Keep to one stretch of the data below, the lines from the one with "- the load of" up to and including the one with "### Why the", and return that stretch exactly.
----- RECORDS SHOWN -----
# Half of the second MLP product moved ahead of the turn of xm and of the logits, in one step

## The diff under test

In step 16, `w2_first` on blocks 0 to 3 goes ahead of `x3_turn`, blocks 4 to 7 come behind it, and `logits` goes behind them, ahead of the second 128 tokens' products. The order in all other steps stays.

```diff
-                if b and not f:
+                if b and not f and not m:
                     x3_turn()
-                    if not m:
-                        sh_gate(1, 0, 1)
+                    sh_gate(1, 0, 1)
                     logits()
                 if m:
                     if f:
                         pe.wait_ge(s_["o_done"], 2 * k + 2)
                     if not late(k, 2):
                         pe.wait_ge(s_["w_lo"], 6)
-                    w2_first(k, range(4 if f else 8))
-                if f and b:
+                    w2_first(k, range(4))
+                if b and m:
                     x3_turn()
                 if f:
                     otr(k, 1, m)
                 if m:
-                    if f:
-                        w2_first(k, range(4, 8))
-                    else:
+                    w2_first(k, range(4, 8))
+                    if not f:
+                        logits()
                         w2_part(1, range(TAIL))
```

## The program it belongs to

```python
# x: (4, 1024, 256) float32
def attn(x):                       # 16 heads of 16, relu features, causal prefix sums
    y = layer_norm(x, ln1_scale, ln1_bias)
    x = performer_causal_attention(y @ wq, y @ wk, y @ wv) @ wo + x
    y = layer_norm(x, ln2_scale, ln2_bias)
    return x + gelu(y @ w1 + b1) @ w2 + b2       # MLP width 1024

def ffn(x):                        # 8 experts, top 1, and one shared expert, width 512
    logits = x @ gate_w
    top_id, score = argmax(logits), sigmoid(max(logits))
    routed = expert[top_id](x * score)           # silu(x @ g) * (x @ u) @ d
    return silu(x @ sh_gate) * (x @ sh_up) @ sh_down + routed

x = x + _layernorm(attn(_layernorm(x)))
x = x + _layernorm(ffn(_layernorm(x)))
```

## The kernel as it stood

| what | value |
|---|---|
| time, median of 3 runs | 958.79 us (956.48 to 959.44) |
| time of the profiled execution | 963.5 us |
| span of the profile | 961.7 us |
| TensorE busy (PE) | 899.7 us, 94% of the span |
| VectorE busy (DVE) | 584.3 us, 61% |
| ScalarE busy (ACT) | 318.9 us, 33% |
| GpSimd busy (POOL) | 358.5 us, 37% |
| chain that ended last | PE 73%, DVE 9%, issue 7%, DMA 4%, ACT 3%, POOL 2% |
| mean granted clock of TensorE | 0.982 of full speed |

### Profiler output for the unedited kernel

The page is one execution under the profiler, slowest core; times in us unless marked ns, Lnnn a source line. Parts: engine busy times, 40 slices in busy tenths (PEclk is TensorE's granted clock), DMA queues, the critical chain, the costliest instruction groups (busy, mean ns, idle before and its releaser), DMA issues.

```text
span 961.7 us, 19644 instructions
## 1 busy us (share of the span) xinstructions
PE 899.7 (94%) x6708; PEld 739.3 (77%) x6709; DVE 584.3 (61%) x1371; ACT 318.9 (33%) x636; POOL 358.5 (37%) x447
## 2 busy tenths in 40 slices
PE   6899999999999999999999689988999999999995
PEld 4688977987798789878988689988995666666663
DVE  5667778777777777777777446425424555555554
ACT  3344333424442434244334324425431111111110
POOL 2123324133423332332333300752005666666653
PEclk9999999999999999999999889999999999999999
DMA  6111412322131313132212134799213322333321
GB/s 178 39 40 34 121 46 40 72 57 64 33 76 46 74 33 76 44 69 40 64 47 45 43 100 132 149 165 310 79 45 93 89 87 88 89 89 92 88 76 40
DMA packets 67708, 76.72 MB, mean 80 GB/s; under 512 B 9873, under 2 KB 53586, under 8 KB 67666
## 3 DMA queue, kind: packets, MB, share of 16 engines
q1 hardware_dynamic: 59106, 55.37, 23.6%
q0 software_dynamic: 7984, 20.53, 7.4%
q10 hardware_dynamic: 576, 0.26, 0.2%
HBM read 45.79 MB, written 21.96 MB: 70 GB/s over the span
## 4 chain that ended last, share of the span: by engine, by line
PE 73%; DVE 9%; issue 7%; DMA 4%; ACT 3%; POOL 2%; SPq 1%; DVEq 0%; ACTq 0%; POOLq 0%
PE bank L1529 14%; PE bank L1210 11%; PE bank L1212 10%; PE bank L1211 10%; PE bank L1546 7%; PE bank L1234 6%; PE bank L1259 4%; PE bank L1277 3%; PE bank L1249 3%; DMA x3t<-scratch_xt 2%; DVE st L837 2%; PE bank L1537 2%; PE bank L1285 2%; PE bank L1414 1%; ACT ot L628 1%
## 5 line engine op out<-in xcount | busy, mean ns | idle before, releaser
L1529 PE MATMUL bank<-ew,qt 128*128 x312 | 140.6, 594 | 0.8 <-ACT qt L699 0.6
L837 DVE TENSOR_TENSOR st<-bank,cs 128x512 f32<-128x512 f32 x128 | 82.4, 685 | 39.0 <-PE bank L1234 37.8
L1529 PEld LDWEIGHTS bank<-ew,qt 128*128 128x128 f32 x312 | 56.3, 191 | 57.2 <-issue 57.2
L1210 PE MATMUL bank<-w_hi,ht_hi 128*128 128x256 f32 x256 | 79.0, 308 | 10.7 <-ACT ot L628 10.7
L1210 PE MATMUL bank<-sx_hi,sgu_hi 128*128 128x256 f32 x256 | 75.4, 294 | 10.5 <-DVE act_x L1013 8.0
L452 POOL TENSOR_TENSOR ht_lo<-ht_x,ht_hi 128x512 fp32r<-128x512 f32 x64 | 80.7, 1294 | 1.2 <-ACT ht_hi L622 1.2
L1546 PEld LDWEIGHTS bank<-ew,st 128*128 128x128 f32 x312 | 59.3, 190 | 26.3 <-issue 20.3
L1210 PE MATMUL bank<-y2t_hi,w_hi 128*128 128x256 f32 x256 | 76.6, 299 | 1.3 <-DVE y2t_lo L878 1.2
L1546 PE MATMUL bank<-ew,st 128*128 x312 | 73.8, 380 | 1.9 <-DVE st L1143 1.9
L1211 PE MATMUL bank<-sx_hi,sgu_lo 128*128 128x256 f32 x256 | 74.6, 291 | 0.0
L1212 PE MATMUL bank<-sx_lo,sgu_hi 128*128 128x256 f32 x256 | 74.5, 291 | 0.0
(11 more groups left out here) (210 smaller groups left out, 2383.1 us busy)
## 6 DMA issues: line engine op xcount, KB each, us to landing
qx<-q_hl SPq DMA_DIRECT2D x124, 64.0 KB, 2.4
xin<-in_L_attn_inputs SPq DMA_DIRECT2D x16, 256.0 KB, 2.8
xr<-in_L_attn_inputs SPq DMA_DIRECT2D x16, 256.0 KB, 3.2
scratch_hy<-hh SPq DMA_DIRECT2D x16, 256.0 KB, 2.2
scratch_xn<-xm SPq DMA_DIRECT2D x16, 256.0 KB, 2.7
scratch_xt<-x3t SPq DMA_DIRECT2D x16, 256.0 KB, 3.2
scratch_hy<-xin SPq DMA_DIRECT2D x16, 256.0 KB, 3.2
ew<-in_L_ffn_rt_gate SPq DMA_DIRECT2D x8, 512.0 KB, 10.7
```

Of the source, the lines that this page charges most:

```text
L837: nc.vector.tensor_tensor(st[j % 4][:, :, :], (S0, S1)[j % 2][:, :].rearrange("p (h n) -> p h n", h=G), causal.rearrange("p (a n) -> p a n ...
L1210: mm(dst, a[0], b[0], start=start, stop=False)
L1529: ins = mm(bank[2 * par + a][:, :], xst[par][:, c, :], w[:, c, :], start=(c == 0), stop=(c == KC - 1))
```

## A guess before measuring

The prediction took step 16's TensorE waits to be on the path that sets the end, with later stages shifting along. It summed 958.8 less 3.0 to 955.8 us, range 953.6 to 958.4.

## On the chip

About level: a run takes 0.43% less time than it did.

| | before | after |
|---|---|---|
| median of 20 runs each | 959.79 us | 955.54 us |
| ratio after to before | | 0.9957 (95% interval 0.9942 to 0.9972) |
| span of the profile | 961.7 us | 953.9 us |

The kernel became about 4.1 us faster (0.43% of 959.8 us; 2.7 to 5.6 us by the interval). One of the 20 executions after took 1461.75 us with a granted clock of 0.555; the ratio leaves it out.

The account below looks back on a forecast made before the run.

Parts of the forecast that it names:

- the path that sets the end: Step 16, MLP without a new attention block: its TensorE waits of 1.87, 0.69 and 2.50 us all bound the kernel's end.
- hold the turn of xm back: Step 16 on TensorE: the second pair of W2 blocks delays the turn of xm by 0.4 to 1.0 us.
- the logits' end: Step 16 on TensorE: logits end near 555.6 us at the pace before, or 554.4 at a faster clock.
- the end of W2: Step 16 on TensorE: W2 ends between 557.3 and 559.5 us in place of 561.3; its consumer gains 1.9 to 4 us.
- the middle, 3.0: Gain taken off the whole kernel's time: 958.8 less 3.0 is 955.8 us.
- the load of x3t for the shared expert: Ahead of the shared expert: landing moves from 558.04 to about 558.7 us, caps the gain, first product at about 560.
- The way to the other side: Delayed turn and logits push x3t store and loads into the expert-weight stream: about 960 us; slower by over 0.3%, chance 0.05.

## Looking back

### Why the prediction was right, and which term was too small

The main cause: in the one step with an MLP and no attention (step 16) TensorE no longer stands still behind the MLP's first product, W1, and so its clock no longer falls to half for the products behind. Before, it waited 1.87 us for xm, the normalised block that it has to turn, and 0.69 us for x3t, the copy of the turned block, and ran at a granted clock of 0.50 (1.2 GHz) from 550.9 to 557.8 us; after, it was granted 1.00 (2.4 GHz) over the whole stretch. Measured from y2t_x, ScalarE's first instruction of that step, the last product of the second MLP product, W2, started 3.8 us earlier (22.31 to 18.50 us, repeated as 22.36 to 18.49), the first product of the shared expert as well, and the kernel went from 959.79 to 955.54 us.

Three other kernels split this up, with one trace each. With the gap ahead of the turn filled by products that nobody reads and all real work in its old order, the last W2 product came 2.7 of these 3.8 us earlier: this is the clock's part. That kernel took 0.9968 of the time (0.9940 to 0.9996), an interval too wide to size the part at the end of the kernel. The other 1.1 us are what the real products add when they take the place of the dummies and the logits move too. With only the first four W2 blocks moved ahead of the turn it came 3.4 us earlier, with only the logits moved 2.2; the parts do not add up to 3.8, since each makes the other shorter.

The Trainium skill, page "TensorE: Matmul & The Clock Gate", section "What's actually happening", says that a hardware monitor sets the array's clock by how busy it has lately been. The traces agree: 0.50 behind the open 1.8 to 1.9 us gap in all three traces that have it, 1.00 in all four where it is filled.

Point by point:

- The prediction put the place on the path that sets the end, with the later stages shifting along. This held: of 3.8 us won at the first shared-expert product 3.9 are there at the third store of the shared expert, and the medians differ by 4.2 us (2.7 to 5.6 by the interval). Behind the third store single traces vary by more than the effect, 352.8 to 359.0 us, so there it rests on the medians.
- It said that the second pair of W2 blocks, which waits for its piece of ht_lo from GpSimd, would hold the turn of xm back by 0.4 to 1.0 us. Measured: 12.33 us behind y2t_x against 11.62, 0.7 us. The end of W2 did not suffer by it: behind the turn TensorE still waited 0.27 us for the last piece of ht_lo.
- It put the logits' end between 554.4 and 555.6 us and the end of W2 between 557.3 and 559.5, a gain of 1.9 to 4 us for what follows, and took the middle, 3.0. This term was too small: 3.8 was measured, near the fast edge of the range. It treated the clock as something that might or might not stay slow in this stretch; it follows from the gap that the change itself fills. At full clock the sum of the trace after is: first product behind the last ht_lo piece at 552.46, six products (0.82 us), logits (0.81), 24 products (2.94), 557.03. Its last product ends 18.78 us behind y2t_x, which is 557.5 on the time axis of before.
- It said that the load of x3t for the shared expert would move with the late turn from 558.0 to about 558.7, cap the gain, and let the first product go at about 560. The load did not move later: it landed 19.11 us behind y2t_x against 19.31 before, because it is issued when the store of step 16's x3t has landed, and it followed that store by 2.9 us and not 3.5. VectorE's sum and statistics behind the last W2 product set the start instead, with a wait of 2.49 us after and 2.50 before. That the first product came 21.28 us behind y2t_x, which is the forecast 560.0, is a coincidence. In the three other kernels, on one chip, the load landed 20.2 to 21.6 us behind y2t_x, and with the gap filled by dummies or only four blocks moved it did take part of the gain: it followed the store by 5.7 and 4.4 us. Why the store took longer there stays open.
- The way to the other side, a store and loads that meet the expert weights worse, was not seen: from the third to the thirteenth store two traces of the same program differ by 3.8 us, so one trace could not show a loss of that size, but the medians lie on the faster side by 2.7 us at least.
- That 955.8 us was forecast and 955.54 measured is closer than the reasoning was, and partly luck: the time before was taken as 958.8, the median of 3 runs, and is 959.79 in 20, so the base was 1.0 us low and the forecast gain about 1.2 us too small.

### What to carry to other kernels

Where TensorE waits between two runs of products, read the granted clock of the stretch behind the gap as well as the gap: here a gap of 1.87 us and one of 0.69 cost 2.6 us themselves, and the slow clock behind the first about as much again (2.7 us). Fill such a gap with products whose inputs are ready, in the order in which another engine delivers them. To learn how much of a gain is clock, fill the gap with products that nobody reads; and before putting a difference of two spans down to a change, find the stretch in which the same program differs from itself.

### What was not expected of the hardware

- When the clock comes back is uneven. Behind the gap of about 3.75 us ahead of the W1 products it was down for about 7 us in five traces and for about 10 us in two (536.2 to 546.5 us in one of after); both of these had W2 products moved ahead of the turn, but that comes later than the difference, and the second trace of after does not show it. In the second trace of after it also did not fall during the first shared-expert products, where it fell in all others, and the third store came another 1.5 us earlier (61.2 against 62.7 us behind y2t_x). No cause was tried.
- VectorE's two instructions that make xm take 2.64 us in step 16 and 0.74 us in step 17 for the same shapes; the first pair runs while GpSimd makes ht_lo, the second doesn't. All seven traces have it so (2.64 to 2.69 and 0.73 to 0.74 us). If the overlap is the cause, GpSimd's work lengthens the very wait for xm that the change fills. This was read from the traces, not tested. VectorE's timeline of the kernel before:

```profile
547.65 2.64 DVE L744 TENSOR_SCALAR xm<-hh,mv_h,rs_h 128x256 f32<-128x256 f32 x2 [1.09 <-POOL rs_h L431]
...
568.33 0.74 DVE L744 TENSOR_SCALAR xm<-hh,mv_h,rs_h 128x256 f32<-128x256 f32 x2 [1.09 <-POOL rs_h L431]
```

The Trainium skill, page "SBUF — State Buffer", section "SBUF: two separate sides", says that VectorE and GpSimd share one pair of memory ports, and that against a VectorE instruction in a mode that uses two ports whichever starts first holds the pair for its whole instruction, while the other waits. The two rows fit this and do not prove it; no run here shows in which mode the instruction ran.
-----
ANSWER BELOW:
- the load of x3t for the shared expert: Ahead of the shared expert: landing moves from 558.04 to about 558.7 us, caps the gain, first product at about 560.
- The way to the other side: Delayed turn and logits push x3t store and loads into the expert-weight stream: about 960 us; slower by over 0.3%, chance 0.05.

## Looking back

### Why the prediction was right, and which term was too small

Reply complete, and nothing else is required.